[American Merchant Ships and Sailors by Willis J. Abbot]@TWC D-Link bookAmerican Merchant Ships and Sailors CHAPTER I 53/81
A smoky lamp swung on gimbals half-lighted the forecastle--an apartment which, in a craft of scant 400 tons, did not afford commodious quarters for a crew of perhaps a score, with their sea chests and bags.
The condition of the fetid hole at the beginning of the voyage, with four or five apprentices or green hands deathly sick, the hardened seamen puffing out clouds of tobacco smoke, and perhaps all redolent of rum, was enough to disenchant the most ardent lover of the sea.
The food, bad enough in all ages of seafaring, was, in the early days of our merchant marine, too often barely fit to keep life in men's bodies.
The unceasing round of salt pork, stale beef, "duff," "lobscouse," doubtful coffee sweetened with molasses, and water, stale, lukewarm, and tasting vilely of the hogshead in which it had been stored, required sturdy appetites to make it even tolerable.

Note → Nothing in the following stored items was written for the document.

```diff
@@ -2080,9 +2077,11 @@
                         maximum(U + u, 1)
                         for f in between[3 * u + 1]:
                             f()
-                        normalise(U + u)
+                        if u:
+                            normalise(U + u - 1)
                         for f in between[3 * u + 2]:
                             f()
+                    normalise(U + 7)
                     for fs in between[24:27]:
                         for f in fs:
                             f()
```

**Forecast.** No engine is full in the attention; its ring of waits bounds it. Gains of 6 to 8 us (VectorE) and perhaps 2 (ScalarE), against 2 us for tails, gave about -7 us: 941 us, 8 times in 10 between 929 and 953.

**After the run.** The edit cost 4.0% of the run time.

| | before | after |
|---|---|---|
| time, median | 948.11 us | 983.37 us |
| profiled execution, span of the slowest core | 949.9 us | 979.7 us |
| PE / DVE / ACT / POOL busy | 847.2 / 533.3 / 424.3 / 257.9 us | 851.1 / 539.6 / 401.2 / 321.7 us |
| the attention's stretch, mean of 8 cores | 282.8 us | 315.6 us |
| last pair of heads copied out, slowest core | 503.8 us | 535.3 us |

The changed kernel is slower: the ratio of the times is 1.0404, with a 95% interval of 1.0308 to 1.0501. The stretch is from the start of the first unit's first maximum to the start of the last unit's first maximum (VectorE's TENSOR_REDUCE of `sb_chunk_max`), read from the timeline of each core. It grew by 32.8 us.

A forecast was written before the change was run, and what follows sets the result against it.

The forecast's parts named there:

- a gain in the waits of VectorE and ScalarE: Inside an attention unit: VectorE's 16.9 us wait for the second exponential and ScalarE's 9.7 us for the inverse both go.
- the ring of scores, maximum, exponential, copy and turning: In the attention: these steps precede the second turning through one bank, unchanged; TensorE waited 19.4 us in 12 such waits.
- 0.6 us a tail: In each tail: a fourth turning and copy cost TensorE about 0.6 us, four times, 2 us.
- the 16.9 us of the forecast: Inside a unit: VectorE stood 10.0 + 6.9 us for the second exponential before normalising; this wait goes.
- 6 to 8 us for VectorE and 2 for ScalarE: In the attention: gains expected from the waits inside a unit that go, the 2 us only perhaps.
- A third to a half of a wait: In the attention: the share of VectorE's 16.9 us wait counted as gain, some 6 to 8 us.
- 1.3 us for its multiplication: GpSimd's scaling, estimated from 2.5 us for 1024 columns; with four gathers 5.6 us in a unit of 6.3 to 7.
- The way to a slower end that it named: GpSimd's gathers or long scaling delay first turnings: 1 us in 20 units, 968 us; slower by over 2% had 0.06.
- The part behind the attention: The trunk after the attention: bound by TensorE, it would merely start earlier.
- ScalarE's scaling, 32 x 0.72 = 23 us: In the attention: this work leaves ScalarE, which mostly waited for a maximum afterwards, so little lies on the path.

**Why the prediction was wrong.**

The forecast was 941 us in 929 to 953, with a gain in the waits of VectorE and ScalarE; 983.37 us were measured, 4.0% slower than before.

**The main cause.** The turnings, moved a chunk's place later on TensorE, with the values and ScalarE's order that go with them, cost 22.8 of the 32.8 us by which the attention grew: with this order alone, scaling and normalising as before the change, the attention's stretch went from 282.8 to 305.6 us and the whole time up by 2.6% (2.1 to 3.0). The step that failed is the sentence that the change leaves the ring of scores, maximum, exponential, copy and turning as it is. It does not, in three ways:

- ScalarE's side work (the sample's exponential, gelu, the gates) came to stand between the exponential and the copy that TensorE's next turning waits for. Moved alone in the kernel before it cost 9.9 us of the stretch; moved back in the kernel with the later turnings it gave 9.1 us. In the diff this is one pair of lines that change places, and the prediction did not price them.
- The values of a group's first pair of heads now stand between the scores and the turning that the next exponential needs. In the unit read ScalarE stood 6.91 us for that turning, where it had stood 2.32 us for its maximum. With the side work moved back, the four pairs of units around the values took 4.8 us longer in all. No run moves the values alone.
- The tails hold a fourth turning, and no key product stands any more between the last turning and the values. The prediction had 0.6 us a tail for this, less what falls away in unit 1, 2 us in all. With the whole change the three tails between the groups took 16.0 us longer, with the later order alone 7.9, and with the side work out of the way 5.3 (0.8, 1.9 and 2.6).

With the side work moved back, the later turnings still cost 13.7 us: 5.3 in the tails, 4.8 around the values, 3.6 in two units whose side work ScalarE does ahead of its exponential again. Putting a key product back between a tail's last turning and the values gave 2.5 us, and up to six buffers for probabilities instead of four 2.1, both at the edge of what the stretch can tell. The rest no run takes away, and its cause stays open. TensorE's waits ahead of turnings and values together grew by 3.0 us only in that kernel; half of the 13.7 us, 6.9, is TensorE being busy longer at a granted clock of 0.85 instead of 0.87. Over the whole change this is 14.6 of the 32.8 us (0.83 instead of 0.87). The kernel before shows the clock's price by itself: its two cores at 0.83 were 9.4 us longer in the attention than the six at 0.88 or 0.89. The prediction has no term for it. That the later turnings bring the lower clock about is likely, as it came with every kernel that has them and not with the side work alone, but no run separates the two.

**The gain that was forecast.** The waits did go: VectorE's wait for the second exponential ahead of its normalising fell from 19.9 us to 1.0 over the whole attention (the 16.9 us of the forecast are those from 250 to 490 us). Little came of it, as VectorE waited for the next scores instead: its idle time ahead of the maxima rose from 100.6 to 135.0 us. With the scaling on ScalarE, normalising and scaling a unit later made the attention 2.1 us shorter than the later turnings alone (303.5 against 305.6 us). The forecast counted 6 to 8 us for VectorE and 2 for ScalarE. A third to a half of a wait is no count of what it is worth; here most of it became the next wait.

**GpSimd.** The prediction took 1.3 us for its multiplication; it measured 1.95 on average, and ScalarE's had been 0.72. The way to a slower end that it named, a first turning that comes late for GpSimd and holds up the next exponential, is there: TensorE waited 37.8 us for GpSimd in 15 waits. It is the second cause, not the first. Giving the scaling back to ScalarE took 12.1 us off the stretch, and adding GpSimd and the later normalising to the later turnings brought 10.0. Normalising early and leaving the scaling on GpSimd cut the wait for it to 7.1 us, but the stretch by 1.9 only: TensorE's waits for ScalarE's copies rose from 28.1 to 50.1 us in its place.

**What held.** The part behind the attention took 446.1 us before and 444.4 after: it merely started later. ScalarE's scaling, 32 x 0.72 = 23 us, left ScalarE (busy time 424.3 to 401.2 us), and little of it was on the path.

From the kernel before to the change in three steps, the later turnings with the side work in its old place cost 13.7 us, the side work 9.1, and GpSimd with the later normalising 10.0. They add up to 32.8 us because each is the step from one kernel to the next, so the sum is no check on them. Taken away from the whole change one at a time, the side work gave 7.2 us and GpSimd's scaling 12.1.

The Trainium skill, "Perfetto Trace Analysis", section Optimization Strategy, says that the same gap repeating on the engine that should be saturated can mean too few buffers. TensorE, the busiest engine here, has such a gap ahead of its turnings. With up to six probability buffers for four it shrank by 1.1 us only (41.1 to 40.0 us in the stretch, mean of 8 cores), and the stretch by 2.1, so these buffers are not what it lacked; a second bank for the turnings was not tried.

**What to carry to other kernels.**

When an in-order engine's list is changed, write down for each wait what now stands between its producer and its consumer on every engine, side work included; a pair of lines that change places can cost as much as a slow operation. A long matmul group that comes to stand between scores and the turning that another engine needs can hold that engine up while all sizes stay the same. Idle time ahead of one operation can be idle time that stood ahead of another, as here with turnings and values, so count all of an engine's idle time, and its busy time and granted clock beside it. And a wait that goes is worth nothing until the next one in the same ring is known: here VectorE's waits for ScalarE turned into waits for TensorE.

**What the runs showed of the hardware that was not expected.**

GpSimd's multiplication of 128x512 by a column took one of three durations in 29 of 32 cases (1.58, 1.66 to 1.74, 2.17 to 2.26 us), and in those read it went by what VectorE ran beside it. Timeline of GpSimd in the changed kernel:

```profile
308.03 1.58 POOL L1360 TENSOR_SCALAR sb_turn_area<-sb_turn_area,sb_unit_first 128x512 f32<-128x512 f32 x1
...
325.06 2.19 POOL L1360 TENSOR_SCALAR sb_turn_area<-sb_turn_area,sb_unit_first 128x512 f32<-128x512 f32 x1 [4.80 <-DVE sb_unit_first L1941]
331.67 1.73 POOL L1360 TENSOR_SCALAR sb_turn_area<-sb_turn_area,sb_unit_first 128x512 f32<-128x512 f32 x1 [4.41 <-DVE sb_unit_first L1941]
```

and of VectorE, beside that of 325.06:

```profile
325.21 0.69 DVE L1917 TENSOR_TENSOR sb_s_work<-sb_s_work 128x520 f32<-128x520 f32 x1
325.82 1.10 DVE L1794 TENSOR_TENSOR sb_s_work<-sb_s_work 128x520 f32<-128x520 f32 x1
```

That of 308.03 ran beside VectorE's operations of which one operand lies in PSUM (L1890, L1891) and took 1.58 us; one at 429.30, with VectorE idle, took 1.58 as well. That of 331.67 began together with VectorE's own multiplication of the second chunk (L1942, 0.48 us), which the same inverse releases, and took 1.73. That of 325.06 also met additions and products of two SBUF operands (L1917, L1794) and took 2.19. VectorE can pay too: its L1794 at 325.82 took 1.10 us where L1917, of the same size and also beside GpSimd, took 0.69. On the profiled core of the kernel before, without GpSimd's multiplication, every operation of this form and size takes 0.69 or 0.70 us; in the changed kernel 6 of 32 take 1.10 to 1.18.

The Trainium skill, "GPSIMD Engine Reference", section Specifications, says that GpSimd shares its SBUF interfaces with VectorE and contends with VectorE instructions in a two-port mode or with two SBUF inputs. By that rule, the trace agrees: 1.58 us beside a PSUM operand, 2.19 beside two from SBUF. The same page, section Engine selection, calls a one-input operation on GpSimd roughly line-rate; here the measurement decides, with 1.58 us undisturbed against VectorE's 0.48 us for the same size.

Even in later days Frank T.Bullen was able to write: "I have often seen the men break up a couple of biscuits into a pot of coffee for their breakfast, and after letting it stand a minute or two, skim off the accumulated scum of vermin from the top--maggots, weevils, etc--to the extent of a couple of tablespoonsful, before they could shovel the mess into their craving stomachs." It may be justly doubted whether history has ever known a race of men so hardy, so self-reliant, so adaptable to the most complex situations, so determined to compel success, and so resigned in the presence of inevitable failure, as the early American sea captains.